**WHAT THIS TASK INVOLVES**
From the entries that follow, gather each line holding the word "masks".

Entries taken from a collection
*** Begin section ***
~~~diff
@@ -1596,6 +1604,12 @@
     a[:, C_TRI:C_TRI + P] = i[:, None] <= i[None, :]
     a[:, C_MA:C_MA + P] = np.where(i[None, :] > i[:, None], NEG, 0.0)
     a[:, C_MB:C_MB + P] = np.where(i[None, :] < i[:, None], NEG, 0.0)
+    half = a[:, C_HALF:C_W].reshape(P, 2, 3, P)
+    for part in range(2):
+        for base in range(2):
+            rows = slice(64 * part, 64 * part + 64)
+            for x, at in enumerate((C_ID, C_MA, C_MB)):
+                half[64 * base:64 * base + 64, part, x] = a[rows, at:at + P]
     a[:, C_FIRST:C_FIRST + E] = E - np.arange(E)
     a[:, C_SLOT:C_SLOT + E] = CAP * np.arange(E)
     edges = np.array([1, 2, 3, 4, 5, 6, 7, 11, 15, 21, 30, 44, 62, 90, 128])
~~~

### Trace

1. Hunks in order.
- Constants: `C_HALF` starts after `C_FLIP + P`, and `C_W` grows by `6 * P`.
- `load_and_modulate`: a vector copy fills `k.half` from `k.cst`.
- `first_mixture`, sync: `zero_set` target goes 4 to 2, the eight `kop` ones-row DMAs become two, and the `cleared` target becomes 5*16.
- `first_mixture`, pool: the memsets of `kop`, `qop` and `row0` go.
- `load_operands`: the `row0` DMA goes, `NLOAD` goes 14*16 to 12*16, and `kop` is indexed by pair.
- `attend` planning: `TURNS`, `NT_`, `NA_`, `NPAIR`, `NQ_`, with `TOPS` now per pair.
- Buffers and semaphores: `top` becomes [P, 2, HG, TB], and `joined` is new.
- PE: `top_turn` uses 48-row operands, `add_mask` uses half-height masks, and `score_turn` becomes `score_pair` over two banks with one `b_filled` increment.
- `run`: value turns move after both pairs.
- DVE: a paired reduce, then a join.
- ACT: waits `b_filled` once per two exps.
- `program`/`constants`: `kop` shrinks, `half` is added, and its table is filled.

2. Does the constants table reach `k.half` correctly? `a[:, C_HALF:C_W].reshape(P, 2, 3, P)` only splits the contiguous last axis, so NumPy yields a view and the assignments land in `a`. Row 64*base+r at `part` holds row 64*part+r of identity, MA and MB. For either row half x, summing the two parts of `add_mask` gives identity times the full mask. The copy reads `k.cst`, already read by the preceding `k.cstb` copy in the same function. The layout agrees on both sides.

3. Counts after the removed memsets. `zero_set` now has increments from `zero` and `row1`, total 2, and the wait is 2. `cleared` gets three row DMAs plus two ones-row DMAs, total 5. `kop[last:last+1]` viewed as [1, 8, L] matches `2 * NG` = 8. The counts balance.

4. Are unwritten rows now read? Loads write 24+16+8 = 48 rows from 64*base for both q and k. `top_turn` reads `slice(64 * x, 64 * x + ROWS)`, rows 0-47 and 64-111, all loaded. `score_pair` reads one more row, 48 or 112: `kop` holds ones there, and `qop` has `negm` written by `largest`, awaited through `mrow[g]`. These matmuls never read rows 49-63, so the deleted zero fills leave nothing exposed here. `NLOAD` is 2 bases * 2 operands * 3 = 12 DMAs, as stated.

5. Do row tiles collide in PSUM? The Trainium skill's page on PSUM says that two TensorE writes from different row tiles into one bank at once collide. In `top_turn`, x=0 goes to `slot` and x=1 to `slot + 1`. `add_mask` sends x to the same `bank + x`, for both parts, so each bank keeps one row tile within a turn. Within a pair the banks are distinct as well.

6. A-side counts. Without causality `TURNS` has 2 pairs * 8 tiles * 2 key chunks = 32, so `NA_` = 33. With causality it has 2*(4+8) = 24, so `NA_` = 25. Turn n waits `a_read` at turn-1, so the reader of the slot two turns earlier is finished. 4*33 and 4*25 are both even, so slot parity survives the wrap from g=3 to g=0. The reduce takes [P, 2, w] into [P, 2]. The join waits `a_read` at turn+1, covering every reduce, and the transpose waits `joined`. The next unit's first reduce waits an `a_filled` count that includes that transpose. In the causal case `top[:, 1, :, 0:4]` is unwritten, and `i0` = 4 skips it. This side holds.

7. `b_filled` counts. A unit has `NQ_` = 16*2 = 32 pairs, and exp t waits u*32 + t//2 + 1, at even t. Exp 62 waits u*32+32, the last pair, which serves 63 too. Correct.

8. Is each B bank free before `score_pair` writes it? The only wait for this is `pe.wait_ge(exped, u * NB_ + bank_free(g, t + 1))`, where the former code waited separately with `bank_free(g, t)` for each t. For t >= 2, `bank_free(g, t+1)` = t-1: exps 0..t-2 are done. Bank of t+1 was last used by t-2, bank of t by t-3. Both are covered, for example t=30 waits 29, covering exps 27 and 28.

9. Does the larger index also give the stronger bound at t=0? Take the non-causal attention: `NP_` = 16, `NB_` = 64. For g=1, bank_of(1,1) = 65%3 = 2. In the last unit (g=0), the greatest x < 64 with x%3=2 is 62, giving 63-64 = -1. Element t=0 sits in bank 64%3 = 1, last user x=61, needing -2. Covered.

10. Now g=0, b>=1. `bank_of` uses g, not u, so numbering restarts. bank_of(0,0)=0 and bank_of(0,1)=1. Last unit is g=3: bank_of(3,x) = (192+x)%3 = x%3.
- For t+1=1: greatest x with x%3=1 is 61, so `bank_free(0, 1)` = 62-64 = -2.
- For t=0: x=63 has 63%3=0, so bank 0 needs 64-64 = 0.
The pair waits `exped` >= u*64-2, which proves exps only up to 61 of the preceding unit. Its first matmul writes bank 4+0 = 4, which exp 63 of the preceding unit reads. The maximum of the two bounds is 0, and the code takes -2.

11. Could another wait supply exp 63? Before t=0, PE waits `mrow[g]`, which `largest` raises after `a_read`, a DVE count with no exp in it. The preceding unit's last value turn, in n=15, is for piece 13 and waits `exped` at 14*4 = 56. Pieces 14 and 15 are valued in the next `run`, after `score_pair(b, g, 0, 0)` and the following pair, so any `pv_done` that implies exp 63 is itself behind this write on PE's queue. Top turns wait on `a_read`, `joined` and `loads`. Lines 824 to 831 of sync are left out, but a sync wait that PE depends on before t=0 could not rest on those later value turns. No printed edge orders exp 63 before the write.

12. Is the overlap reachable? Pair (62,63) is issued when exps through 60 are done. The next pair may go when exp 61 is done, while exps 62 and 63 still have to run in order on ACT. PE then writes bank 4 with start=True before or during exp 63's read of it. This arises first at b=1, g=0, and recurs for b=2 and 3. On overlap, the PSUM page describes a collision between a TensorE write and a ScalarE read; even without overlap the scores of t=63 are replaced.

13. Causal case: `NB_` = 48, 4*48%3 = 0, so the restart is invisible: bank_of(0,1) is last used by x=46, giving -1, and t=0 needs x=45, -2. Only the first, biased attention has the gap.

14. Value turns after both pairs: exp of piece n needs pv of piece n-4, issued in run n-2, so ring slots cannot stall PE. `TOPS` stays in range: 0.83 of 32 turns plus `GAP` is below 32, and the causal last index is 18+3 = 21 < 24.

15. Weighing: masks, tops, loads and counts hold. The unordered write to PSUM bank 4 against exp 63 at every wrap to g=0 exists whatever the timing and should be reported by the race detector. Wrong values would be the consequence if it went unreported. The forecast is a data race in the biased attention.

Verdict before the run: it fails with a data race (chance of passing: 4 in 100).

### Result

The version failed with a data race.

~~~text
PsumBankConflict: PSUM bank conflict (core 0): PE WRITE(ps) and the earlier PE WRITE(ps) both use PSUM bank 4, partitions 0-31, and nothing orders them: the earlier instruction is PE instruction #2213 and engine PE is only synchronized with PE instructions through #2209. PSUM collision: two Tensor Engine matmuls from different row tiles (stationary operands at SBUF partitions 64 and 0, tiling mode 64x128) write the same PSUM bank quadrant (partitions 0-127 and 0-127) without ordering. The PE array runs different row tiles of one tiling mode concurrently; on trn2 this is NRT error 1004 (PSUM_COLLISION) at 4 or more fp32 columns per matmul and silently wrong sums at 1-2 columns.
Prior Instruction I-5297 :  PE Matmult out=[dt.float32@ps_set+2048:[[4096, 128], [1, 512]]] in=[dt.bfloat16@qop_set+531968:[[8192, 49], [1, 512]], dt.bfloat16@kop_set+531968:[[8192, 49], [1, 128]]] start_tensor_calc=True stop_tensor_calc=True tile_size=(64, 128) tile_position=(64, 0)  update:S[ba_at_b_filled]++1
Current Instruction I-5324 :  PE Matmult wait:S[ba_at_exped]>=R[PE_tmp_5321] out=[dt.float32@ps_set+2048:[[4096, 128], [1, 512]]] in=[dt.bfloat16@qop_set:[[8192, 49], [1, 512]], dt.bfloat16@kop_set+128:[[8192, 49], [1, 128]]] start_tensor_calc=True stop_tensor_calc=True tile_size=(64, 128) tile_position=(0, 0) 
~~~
*** End section ***
**TASK RESPONSE**
- PE: `top_turn` uses 48-row operands, `add_mask` uses half-height masks, and `score_turn` becomes `score_pair` over two banks with one `b_filled` increment.
15. Weighing: masks, tops, loads and counts hold. The unordered write to PSUM bank 4 against exp 63 at every wrap to g=0 exists whatever the timing and should be reported by the race detector. Wrong values would be the consequence if it went unreported. The forecast is a data race in the biased attention.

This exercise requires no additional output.